Restate the last part of the records below word for word, beginning at the line with "(The other workers'" and ending at the final line.

Start of EXERCISE INPUT

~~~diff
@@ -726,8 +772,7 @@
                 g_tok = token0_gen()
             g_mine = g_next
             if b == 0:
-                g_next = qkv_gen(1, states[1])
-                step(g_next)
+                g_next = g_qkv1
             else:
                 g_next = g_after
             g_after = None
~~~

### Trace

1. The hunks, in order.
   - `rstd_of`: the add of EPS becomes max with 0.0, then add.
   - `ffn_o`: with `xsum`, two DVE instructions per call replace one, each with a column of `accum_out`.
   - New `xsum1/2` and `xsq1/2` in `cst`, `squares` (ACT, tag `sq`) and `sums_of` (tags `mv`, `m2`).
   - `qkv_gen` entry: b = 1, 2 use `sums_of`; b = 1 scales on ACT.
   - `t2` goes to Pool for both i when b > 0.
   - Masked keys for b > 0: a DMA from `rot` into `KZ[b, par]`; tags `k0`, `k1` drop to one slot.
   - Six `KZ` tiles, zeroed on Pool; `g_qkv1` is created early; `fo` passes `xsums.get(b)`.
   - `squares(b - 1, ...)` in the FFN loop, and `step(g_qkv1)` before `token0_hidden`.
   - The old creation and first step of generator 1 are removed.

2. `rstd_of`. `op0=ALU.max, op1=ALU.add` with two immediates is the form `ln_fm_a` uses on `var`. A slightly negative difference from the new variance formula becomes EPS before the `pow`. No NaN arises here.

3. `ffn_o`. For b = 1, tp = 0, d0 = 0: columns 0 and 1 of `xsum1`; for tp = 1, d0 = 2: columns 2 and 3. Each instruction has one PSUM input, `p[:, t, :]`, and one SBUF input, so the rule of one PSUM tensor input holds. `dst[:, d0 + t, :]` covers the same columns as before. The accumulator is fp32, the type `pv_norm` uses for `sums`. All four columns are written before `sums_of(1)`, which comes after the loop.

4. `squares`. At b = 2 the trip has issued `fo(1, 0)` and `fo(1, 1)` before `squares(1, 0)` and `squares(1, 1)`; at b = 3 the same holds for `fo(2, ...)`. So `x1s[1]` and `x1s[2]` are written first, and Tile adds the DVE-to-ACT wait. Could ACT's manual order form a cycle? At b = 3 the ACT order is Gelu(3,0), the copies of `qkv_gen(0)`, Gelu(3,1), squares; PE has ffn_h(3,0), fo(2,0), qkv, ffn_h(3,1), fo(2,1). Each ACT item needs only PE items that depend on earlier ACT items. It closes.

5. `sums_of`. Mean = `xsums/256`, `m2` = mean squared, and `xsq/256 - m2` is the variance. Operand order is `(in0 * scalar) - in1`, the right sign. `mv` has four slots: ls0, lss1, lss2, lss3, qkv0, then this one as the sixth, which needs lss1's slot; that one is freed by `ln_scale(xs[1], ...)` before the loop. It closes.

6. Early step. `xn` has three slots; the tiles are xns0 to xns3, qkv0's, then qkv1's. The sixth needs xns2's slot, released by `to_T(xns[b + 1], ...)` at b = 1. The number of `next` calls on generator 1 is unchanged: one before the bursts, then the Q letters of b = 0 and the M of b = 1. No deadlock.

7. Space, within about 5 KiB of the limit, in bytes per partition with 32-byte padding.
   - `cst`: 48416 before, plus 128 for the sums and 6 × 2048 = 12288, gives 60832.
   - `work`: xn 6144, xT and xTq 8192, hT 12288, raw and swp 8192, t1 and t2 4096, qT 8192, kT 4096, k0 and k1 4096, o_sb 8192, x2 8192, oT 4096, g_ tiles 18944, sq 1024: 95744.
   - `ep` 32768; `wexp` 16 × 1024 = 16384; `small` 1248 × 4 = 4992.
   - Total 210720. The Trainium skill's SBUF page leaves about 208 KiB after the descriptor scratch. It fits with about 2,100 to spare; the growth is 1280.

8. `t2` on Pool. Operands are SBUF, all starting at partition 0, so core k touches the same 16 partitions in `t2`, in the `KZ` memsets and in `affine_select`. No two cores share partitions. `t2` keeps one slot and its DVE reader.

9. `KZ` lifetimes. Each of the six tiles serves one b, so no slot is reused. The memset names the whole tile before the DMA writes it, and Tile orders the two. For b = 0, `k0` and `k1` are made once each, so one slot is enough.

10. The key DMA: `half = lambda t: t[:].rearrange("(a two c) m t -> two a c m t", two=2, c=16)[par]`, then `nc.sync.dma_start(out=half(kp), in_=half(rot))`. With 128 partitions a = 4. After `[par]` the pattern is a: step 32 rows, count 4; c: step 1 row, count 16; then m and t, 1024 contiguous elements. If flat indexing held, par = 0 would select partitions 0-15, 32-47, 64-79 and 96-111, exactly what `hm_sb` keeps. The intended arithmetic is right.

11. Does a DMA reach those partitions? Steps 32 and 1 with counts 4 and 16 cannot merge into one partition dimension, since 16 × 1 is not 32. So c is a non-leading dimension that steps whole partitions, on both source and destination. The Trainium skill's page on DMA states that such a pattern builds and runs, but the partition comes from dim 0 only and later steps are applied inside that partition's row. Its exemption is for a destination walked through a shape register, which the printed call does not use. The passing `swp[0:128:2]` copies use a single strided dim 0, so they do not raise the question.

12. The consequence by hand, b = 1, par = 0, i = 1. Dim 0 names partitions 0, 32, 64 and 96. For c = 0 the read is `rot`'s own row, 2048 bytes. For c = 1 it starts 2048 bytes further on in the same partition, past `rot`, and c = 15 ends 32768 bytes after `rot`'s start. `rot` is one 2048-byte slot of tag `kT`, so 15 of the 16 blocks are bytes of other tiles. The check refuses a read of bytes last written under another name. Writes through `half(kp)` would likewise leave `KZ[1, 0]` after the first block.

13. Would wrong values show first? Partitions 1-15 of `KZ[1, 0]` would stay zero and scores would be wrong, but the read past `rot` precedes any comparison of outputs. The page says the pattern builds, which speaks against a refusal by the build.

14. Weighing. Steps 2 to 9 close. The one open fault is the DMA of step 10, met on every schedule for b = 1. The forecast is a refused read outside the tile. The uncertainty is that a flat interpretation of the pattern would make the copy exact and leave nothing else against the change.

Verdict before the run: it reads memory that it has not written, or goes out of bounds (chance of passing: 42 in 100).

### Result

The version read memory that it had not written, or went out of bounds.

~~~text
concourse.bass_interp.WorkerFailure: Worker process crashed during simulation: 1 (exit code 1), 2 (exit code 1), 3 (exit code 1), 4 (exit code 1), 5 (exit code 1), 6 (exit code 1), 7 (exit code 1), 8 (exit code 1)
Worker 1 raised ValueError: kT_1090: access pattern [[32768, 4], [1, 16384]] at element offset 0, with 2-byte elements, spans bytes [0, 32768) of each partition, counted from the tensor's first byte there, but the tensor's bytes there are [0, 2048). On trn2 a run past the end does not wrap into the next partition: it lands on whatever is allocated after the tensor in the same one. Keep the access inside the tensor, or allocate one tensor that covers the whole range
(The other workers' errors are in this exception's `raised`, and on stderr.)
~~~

End of EXERCISE INPUT

#### OUTPUT BELOW:
(The other workers' errors are in this exception's `raised`, and on stderr.)
~~~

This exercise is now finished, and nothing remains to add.